WHAT TO PRODUCE:
Of the lines listed below, return exactly those that run from the line containing "h], ACT.Ln, bias=1.0)" through the line containing "1.0, op0=OP.mult, op1=OP.add)", both included.

** Opening INFORMATION SUPPLIED block **

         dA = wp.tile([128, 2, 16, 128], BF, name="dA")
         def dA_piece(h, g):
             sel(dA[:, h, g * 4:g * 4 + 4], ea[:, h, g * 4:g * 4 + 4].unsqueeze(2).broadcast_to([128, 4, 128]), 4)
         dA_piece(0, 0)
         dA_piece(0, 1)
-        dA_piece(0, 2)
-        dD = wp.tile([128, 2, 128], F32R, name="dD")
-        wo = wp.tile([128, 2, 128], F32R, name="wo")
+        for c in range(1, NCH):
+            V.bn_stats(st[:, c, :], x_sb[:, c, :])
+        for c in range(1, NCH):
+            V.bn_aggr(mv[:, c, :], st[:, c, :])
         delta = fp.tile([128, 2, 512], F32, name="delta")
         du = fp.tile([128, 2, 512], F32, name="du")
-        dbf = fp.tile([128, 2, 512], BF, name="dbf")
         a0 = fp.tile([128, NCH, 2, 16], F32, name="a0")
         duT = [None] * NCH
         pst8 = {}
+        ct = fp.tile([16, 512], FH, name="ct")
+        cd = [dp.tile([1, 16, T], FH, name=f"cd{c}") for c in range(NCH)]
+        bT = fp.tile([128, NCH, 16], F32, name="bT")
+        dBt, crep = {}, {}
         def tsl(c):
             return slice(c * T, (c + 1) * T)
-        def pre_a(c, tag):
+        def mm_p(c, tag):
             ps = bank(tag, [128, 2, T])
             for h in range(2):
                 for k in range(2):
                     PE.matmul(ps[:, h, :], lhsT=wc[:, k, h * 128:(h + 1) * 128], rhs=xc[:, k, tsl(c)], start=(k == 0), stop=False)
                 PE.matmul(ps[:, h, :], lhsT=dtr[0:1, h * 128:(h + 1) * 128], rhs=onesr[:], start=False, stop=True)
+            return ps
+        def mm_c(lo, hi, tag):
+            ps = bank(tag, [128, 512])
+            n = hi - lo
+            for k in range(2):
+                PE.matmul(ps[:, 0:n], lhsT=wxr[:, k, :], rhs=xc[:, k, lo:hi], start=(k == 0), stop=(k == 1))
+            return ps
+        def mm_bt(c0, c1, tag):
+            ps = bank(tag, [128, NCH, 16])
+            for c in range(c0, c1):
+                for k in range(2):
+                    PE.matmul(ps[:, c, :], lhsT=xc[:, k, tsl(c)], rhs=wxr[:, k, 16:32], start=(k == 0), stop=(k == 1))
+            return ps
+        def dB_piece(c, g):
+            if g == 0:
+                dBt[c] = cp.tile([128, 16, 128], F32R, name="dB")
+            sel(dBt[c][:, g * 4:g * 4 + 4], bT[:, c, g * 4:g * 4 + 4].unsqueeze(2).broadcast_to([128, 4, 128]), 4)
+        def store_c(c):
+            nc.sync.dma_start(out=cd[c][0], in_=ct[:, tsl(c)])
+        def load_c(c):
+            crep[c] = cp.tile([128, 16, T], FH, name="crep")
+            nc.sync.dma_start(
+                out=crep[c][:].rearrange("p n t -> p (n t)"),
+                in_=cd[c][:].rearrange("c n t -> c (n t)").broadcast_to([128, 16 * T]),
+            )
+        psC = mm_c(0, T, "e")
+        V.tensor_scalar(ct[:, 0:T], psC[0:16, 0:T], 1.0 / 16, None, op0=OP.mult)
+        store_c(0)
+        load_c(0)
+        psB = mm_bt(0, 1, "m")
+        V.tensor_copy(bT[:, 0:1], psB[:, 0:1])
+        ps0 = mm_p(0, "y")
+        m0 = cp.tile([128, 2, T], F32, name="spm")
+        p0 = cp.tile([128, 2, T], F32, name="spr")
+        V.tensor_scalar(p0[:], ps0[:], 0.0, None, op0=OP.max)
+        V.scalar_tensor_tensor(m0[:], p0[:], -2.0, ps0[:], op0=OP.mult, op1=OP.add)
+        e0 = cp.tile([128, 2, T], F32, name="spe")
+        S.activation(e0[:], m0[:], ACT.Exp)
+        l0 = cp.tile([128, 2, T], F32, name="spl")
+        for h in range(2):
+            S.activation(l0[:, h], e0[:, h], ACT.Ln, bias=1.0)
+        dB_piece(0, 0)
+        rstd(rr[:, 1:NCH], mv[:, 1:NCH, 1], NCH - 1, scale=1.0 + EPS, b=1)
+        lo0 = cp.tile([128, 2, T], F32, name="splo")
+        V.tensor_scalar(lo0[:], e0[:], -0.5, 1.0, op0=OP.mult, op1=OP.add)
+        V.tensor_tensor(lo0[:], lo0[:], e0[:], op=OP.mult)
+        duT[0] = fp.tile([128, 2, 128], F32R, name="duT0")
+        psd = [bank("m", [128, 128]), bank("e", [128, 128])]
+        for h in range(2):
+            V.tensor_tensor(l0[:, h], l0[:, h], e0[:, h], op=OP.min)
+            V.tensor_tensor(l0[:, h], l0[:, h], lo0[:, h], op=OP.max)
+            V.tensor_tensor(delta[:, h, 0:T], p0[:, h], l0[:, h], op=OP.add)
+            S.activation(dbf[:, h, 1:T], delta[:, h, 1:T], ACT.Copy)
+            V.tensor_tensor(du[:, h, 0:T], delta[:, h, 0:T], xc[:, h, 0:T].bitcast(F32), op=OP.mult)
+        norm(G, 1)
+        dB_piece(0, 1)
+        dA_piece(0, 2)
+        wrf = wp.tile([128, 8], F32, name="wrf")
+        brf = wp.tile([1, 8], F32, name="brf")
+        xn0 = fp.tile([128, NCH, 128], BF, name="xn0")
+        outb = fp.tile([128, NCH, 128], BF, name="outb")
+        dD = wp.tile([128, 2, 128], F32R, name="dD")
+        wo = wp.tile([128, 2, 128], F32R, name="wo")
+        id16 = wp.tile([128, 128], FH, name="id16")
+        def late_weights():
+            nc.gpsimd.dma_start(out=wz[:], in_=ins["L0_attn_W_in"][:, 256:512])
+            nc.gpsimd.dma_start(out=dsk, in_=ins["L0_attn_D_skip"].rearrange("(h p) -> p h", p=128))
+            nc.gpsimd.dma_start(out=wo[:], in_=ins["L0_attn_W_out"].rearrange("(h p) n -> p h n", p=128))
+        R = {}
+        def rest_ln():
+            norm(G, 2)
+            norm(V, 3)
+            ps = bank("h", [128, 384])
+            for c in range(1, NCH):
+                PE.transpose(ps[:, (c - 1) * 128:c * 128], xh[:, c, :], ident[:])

** Closing INFORMATION SUPPLIED block **

EXERCISE SOLUTION:
+            S.activation(l0[:, h], e0[:, h], ACT.Ln, bias=1.0)
+        dB_piece(0, 0)
+        rstd(rr[:, 1:NCH], mv[:, 1:NCH, 1], NCH - 1, scale=1.0 + EPS, b=1)
+        lo0 = cp.tile([128, 2, T], F32, name="splo")
+        V.tensor_scalar(lo0[:], e0[:], -0.5, 1.0, op0=OP.mult, op1=OP.add)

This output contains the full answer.